371 Schwartz MW, Woods SC, Porte D, dkk.: Sistem saraf pusat
pengendalian asupan makanan.Alam2000;404:661–671.
372 Bruning JC, Gautam D, Burks DJ, dkk.: Peran insulin otak
reseptor yang mengontrol berat badan dan reproduksi.Sains
2000;289:2122–2125.
373 Plum L, Belgardt BF, Bruning JC: Aksi insulin sentral dalam
homeostasis energi dan glukosa.Jurnal Investigasi Klinis 2006;
116:1761–1766.
374 Matsuda M, Liu Y, Mahankali S, dkk.: Perubahan fungsi hipotalamus
dalam menanggapi konsumsi glukosa pada manusia obesitas.Diabetes
1999;48:1801–1806.
375 Obici S, Feng Z, Karkanias G, dkk.: Penurunan hipotalamus
reseptor insulin menyebabkan hiperfagia dan resistensi insulin pada
tikus.
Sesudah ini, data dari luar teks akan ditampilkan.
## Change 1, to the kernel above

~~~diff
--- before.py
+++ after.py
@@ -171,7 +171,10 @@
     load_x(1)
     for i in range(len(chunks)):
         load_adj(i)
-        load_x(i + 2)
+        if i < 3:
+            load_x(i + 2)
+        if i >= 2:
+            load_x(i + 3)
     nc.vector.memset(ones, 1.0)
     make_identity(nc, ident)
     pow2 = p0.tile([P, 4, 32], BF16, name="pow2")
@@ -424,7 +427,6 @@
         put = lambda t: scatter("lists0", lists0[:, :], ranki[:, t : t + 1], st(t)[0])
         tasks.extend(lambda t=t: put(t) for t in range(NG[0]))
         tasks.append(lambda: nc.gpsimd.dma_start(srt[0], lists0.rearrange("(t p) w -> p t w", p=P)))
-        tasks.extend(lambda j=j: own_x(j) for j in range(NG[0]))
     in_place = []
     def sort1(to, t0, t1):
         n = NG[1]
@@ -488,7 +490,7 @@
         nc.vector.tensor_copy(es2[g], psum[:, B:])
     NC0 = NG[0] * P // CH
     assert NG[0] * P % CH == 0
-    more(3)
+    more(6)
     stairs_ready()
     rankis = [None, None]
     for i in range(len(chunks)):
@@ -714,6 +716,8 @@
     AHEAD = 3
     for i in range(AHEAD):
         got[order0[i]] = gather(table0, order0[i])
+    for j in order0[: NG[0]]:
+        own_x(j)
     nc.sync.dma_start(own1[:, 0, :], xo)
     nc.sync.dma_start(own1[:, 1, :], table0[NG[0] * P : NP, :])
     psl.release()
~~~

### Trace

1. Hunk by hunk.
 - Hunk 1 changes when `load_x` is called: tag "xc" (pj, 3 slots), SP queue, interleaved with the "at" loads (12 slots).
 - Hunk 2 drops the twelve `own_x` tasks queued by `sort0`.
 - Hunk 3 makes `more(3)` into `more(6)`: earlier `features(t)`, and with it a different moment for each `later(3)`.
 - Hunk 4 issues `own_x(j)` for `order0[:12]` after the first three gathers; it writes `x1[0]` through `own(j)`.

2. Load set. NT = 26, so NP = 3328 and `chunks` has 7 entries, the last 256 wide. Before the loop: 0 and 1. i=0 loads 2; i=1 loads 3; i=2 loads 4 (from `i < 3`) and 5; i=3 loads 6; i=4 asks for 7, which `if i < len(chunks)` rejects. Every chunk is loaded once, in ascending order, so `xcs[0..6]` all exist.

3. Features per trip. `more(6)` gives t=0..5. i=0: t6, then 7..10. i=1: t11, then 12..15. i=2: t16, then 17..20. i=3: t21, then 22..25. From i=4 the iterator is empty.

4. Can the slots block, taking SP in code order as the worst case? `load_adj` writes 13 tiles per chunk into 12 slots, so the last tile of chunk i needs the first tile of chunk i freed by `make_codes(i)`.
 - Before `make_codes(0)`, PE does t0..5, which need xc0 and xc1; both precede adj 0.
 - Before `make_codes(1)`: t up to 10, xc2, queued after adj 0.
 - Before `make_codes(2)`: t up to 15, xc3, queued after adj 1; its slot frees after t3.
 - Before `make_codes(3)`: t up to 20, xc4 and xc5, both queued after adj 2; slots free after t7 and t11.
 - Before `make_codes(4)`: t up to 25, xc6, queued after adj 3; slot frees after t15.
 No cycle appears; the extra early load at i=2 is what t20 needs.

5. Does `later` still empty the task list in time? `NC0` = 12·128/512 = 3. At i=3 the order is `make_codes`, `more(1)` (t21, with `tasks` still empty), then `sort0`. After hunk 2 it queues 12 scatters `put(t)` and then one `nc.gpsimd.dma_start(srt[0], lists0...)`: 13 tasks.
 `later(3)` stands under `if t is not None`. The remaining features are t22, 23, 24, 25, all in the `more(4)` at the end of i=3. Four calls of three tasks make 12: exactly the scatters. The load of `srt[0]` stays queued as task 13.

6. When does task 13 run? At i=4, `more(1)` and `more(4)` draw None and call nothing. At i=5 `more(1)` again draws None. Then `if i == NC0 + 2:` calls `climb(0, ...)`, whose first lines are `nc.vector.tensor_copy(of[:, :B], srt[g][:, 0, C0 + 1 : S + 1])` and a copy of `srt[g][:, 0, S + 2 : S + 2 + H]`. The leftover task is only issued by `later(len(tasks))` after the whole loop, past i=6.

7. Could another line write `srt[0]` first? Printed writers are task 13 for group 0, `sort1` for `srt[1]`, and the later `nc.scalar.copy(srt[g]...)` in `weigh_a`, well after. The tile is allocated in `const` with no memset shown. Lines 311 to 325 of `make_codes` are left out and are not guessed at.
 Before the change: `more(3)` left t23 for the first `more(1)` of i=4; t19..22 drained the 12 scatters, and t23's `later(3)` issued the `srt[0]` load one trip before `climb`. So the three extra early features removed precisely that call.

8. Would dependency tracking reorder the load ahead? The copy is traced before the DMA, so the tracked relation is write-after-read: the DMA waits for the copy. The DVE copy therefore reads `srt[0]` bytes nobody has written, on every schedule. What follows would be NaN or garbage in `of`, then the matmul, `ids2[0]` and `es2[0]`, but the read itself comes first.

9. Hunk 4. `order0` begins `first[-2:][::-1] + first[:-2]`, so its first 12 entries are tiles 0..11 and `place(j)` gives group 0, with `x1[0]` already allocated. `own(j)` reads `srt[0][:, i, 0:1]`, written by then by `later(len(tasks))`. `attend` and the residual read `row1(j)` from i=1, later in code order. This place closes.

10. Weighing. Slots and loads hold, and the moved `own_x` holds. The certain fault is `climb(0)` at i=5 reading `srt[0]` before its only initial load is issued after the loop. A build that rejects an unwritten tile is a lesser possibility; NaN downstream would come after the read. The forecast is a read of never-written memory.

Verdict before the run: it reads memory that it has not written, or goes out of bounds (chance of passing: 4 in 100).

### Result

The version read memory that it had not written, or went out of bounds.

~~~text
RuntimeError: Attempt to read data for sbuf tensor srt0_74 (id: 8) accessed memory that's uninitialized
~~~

Ilmu Saraf Alam2002;5:566–572.
376 Obici S, Feng Z, Tan J, dkk.: Resep melanokortin sentral
tor mengatur kerja insulin.Jurnal Investigasi Klinis 2001;108
:1079–1085.
377 Jastreboff AM, Sinha R, Lacadie C, dkk.: Korelasi saraf dari stres-
dan keinginan makanan yang diinduksi isyarat makanan pada obesitas: hubungan
dengan kadar insulin.Perawatan Diabetes2012, 15 Oktober [Epub].